Talvez por isso menosprezava ou fazia questão de ignorar a banda, preferindo “ficar em casa lendo Batman e Mad, escutando só Ramones e Motorhead”, como cantava a antiga banda do Thunderbird.

Enfim, isto posto, somente depois de muito tempo é que fui fazer as pazes com a Legião e não só os achei interessantes, como descobri que o Renato Russo escreveu um dos versos mais brilhantes da história – e que resume perfeitamente a vida como ela é:

“Se lembra quando a gente
Chegou um dia acreditar
Que tudo era pra sempre
Sem saber que o pra sempre, sempre acaba”

O curioso é que todo mundo cresce, mas essa semente da semprerização permanece viva em muitos seres humanos por aí afora, independente da educação ou da faixa etária.
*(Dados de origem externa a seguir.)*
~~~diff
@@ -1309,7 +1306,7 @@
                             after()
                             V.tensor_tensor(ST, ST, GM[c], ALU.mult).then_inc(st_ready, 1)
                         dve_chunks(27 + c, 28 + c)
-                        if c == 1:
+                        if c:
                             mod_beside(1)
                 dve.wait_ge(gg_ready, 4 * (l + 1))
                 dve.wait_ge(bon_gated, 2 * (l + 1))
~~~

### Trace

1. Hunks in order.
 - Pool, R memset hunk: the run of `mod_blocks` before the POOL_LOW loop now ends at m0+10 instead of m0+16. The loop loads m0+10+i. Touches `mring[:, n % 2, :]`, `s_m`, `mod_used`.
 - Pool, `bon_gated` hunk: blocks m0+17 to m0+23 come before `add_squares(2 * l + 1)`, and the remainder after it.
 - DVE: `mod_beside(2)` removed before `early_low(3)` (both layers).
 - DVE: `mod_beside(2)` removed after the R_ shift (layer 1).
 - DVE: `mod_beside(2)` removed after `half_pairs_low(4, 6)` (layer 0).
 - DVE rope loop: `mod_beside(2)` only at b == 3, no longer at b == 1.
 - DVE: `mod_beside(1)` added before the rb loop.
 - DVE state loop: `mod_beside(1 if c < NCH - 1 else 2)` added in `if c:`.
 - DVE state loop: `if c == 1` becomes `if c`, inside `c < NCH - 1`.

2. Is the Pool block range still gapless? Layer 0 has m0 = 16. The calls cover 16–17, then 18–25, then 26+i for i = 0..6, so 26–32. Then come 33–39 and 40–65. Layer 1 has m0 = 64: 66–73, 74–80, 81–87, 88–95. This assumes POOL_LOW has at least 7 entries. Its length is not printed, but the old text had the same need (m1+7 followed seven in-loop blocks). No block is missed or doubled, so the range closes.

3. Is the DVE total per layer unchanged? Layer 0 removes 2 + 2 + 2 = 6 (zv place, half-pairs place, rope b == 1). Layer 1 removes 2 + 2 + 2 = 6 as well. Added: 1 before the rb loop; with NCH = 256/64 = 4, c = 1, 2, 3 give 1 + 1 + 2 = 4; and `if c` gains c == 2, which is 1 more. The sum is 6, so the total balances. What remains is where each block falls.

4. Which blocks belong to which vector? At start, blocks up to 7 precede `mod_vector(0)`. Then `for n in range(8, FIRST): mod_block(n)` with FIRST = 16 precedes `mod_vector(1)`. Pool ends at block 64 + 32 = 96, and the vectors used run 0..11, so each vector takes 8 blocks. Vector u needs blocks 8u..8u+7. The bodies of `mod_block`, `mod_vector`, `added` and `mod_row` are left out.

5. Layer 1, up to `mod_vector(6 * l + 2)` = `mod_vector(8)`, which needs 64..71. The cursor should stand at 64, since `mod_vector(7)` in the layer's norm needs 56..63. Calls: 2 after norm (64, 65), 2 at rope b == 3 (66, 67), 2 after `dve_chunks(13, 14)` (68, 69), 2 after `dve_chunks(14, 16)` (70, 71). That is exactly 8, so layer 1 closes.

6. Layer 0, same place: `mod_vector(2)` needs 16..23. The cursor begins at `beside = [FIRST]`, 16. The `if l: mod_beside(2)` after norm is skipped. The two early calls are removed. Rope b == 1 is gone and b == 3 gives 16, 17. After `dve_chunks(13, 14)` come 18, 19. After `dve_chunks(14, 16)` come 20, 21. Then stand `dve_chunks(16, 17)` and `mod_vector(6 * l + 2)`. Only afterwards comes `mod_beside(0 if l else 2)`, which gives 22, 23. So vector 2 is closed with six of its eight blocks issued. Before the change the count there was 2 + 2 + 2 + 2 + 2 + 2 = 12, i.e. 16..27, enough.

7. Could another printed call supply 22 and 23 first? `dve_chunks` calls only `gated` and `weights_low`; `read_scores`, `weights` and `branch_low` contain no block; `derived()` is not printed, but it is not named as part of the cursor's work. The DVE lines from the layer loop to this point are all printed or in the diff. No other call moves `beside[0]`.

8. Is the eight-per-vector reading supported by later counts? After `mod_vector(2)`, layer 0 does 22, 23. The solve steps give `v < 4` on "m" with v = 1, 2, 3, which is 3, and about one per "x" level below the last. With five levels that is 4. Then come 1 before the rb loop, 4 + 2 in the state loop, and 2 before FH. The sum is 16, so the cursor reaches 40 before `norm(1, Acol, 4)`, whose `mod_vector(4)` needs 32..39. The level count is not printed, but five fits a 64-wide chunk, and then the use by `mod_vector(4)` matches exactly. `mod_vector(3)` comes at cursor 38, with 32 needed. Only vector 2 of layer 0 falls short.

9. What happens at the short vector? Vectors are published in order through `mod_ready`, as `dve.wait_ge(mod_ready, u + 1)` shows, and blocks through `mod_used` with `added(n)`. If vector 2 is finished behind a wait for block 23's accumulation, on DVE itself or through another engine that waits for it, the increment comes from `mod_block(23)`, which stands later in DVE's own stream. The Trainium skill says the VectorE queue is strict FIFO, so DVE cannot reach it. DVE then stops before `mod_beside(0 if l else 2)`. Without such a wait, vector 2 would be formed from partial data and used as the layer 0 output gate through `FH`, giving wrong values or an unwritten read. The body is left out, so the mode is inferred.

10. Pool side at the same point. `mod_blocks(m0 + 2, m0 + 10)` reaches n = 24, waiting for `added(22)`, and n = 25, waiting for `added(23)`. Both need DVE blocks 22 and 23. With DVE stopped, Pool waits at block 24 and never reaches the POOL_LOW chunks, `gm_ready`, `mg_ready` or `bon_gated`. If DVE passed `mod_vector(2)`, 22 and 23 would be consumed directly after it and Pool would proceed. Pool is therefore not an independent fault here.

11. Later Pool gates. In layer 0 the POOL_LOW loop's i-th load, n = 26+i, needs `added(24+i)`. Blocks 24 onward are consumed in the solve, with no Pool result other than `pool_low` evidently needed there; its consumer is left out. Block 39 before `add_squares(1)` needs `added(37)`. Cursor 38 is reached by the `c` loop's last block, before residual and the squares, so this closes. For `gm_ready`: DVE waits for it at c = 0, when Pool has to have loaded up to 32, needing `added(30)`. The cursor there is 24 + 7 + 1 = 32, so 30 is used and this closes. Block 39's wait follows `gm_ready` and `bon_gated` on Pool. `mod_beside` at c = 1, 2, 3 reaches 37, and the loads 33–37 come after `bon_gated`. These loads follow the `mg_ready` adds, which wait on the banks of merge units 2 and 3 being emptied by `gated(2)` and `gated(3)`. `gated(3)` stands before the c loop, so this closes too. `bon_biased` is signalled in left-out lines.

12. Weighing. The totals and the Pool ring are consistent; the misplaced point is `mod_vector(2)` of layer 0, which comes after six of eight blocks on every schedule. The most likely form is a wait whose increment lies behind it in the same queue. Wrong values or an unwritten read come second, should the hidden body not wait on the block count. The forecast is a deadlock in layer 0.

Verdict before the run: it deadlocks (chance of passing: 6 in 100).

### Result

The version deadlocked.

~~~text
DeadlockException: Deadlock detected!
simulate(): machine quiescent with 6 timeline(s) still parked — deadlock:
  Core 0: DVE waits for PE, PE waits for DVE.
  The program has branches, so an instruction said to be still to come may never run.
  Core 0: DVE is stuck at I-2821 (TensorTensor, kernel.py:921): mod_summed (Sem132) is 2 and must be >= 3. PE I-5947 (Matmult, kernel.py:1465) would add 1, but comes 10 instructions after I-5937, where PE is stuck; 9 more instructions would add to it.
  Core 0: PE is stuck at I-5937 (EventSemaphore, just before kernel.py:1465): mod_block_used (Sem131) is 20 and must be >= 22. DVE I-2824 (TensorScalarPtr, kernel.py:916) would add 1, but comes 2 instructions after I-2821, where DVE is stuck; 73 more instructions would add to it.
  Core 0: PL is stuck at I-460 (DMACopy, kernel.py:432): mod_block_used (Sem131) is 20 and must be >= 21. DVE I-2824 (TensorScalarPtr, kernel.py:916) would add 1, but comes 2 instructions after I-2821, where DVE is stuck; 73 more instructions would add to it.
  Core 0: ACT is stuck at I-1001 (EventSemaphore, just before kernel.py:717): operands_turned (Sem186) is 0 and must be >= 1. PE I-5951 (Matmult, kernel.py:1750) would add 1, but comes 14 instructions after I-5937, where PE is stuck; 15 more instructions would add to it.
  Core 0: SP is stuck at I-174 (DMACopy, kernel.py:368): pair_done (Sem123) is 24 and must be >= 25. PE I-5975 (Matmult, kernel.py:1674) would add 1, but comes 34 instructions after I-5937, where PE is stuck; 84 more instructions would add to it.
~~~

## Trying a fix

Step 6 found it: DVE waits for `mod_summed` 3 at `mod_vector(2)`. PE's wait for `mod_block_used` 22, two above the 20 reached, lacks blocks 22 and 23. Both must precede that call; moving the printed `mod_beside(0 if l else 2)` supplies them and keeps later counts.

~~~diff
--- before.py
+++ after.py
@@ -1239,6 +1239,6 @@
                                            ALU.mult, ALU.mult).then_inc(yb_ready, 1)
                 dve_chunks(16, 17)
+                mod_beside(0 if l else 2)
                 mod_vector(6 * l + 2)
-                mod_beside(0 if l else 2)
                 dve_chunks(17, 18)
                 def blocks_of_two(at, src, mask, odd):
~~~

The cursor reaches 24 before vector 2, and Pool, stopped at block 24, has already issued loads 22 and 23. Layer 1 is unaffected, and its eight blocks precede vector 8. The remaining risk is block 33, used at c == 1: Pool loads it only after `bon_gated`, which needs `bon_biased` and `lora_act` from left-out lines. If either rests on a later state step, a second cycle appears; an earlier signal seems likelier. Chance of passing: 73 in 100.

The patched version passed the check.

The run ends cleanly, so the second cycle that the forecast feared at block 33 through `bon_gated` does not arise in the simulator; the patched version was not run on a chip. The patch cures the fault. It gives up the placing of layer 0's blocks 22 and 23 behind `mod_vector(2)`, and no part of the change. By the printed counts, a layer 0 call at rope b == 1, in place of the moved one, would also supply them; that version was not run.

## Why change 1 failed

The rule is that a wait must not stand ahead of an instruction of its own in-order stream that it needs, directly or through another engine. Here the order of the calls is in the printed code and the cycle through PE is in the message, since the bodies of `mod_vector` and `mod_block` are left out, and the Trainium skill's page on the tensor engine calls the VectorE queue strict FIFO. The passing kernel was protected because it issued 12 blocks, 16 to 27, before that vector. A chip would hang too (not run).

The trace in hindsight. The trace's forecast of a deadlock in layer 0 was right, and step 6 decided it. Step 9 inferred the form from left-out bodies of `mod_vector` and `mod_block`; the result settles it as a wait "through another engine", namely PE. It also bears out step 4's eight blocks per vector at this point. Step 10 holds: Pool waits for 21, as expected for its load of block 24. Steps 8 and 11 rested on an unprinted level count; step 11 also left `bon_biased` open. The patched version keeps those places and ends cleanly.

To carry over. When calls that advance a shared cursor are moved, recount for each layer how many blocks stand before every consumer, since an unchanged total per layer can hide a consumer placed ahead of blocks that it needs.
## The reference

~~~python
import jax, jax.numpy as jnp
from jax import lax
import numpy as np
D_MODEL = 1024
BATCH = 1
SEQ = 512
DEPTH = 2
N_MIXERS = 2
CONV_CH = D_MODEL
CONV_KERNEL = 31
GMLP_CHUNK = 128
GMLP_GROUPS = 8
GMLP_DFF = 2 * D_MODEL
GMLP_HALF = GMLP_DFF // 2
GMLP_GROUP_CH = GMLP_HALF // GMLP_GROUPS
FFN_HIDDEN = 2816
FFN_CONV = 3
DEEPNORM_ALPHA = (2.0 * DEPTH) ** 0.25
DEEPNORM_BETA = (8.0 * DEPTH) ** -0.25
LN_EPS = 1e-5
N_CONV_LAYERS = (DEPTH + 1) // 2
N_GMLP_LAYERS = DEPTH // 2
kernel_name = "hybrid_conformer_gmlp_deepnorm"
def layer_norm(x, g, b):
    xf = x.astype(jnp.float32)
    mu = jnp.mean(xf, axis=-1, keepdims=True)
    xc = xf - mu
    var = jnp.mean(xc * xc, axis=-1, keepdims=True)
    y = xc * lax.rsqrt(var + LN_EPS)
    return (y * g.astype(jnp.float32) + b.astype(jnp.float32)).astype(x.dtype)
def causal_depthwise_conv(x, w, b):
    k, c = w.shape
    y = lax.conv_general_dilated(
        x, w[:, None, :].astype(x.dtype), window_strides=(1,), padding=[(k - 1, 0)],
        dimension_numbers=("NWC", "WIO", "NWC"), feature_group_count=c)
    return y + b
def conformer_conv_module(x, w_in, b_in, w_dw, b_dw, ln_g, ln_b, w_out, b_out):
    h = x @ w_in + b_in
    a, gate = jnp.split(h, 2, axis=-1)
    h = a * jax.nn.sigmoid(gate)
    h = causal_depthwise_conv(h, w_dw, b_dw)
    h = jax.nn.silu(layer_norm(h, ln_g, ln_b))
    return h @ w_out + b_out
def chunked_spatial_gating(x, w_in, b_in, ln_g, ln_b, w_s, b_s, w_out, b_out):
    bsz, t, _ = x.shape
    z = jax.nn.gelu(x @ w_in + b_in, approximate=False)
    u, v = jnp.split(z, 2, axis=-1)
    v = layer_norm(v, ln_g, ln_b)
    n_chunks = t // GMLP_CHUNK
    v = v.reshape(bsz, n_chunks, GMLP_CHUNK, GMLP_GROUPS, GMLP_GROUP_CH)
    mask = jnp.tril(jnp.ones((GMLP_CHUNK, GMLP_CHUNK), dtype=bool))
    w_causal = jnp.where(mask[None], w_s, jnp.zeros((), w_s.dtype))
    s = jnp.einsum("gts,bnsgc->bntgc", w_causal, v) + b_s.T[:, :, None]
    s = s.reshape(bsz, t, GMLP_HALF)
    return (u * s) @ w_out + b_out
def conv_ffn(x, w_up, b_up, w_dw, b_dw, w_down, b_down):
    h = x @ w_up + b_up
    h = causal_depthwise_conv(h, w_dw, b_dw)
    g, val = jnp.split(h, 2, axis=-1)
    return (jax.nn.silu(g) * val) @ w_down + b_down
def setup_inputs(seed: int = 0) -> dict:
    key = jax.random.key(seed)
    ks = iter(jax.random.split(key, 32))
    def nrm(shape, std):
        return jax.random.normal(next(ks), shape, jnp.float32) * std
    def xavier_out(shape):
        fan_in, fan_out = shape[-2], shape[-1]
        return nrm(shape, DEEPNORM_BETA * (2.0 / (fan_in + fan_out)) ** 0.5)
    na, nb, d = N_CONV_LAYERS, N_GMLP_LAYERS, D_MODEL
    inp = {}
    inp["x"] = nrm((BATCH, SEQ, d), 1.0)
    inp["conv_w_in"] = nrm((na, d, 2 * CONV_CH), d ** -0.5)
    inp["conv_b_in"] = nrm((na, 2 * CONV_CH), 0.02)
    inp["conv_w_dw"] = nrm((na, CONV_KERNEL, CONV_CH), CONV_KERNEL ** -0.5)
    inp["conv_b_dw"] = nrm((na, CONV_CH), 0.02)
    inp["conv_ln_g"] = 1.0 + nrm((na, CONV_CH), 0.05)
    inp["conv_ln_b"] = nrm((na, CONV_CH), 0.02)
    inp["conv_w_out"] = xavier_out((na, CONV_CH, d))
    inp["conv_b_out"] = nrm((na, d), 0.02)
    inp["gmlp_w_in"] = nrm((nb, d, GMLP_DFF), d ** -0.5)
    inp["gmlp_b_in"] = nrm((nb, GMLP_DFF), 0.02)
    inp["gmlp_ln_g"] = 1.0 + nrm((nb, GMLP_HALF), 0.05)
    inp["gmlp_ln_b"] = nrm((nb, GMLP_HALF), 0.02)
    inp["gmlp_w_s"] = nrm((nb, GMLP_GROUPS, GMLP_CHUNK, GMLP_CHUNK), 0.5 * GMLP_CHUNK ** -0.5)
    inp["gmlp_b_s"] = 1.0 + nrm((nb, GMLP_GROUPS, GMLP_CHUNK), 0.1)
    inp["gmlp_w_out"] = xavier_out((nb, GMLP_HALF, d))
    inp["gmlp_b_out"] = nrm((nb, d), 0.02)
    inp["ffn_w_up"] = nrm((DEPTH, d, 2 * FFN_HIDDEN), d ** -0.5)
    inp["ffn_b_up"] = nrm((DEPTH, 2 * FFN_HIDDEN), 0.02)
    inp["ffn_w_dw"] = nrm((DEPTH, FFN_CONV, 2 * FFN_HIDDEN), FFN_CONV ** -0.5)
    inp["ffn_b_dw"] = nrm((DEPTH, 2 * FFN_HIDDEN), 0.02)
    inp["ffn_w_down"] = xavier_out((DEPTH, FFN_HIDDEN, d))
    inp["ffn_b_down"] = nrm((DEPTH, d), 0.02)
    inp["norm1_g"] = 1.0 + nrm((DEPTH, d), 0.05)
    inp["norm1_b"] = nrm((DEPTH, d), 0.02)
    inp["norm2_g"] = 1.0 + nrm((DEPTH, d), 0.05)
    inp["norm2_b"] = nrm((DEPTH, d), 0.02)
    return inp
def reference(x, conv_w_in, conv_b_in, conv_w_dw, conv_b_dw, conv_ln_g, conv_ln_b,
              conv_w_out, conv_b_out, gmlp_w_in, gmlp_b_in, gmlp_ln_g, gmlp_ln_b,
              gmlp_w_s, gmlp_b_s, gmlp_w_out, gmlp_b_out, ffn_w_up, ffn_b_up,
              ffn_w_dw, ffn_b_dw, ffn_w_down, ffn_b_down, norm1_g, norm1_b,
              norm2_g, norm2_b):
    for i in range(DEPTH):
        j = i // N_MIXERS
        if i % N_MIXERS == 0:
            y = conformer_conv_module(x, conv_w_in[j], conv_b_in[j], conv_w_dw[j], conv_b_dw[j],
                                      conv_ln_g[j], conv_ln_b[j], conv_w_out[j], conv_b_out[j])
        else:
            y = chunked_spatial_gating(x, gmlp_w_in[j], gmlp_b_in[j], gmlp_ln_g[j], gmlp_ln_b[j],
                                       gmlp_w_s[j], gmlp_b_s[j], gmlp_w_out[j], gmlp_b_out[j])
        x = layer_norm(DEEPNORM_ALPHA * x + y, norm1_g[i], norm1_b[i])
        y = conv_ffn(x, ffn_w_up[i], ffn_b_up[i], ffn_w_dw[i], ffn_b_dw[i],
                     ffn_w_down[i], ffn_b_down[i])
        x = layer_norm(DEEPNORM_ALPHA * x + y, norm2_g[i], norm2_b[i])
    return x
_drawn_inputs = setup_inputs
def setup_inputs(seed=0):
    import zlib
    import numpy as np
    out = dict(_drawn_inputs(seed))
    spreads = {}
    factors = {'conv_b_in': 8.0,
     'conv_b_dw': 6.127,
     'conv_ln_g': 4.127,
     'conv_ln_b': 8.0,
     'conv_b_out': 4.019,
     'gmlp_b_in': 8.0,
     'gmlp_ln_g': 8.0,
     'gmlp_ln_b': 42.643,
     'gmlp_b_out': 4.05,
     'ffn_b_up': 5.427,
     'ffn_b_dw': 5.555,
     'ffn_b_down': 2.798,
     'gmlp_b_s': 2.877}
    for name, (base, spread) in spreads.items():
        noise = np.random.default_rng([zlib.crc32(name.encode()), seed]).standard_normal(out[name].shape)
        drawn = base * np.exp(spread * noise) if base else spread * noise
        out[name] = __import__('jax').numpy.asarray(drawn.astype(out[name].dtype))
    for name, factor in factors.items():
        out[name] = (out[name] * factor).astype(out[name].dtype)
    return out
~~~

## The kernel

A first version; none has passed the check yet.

Mais curioso ainda é ela continuar dando flores e frutos em pleno século XXI, mesmo estando claro e explicitado que tudo muda o tempo todo (vide empregos & trabalhos )- e cada vez mais rápido.

E, de certa forma, isso acaba gerando uma espécie de bloqueio para as coisas que queremos e/ou que precisamos fazer porque ela já está entranhada na nossa mentalidade.

Quer um exemplo aparentemente bobo e banal?

Quando mudei-me para Portugal, sabe qual foi a pergunta que mais recebi?

– Edu, você está indo de vez PARA SEMPRE?

– Seu eu morrer lá, acho que sim, né? – respondia no melhor estilo eduardiano.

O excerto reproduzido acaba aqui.